To build the complete set of training materials:
bash build.sh
The output directory will contain all the generated PDF files and the PDF file called misp-training.pdf
which is the complete handout of all the slides.
Note: In case the rendering is somewhat broken, it might be related to latex using the styles installed systemwide in /usr/share/texlive/texmf-dist/tex/latex/beamertheme-focus
. Removing this directory will solve the problem.
Dependencies
XeLaTex, can be parametered in .tex header (works in TeXshop):
% !TEX TS-program = xelatex
% !TEX encoding = UTF-8 Unicode
License, Attribution and Funding
All the materials are dual-licensed under GNU Affero General Public License version 3 or later and the Creative Commons Attribution-ShareAlike 4.0 International. You can use either one of the licenses depending of your use case of the training materials.

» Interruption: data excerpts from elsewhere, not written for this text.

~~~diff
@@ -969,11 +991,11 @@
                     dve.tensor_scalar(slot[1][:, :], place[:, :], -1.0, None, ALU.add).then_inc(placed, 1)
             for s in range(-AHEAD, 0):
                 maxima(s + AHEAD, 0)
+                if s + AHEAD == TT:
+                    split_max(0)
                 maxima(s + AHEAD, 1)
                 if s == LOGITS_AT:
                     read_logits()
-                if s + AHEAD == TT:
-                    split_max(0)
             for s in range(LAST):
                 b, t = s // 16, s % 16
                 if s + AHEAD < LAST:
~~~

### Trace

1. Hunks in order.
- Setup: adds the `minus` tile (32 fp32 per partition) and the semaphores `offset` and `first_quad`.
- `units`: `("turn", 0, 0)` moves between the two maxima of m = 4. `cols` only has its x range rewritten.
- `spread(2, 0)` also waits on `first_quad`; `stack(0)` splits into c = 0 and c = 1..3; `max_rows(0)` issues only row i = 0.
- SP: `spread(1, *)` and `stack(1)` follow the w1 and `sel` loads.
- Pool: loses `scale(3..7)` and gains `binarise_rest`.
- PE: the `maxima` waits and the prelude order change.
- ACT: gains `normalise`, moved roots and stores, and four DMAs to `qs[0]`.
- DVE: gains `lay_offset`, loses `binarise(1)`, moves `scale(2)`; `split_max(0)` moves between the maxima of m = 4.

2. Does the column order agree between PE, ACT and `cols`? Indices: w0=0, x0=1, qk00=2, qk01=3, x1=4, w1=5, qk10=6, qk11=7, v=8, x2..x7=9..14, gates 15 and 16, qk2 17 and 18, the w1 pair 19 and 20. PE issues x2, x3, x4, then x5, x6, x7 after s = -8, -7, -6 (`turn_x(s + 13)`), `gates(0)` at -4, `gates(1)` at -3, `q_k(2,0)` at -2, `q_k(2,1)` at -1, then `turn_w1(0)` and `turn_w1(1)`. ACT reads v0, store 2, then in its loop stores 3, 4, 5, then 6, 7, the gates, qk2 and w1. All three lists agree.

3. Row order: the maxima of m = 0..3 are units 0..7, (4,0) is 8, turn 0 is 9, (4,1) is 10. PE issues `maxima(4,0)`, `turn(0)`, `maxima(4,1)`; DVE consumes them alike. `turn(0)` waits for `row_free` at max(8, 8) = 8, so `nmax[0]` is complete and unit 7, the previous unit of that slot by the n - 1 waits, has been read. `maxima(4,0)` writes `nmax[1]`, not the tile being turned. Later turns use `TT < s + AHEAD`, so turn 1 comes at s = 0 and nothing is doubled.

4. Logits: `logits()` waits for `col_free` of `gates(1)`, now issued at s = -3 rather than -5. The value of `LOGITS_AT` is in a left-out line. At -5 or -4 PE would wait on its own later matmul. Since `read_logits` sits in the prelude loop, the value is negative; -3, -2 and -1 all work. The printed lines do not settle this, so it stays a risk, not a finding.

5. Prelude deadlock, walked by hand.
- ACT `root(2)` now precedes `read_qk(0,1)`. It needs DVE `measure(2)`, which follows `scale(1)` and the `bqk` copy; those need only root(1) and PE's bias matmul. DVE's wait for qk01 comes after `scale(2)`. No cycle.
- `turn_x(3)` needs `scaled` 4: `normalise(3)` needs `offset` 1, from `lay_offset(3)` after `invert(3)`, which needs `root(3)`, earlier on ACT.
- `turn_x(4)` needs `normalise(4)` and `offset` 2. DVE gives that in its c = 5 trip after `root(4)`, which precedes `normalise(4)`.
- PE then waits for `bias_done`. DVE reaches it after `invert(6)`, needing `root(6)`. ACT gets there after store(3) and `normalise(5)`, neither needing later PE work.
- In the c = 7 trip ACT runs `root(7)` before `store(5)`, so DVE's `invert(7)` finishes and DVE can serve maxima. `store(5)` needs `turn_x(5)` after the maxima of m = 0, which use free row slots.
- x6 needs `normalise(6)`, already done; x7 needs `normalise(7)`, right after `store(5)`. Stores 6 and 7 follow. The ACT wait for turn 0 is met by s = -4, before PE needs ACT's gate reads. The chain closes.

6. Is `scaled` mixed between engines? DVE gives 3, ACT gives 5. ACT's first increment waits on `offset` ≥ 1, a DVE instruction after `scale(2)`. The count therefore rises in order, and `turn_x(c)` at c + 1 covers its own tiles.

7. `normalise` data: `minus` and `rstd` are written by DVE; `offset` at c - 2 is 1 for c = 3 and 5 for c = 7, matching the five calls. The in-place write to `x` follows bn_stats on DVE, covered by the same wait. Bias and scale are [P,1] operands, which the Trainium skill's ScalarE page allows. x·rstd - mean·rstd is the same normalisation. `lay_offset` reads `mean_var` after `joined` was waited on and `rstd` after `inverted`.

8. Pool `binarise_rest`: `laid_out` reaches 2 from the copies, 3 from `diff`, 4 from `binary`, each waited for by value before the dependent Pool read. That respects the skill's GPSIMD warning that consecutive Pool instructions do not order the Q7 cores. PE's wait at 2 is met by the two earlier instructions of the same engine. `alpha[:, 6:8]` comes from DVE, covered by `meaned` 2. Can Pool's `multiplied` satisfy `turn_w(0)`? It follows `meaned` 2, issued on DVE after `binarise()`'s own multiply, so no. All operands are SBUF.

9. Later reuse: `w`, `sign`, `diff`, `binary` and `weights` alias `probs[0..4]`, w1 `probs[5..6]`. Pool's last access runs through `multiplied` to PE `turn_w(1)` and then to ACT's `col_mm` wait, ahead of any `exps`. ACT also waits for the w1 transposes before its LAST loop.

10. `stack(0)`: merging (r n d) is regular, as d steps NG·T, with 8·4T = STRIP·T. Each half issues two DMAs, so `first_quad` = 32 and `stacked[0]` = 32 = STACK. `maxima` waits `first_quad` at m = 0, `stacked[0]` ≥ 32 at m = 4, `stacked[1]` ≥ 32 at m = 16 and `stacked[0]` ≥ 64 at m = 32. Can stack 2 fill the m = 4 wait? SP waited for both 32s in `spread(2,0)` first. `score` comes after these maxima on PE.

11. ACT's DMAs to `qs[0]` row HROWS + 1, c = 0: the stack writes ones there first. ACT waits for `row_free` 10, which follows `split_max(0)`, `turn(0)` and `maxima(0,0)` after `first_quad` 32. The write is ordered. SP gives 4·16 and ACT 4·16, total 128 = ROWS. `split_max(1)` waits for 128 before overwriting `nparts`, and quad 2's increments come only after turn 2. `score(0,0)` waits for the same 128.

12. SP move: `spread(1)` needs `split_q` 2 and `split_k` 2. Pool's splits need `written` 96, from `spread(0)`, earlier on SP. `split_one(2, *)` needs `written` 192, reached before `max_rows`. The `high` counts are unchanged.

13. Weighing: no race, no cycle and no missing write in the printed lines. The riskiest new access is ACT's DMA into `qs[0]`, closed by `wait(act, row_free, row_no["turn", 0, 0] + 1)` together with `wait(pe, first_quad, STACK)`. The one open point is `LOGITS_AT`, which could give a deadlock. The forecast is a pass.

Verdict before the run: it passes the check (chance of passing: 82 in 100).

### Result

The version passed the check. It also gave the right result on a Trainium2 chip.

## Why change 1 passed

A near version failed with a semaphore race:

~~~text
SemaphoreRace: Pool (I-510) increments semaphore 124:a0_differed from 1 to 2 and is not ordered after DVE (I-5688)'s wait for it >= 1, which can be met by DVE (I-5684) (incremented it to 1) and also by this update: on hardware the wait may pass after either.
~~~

The MISP project training materials are co-financed and supported by CIRCL Computer Incident Response Center Luxembourg and co-financed by a CEF (Connecting Europe Facility) funding under CEF-TC-2016-3 - Cyber Security as Improving MISP as building blocks for next-generation information sharing.
All the source code is available at https://www.github.com/MISP/misp-training.
If you reuse the training materials, don't forget to include the above for attribution.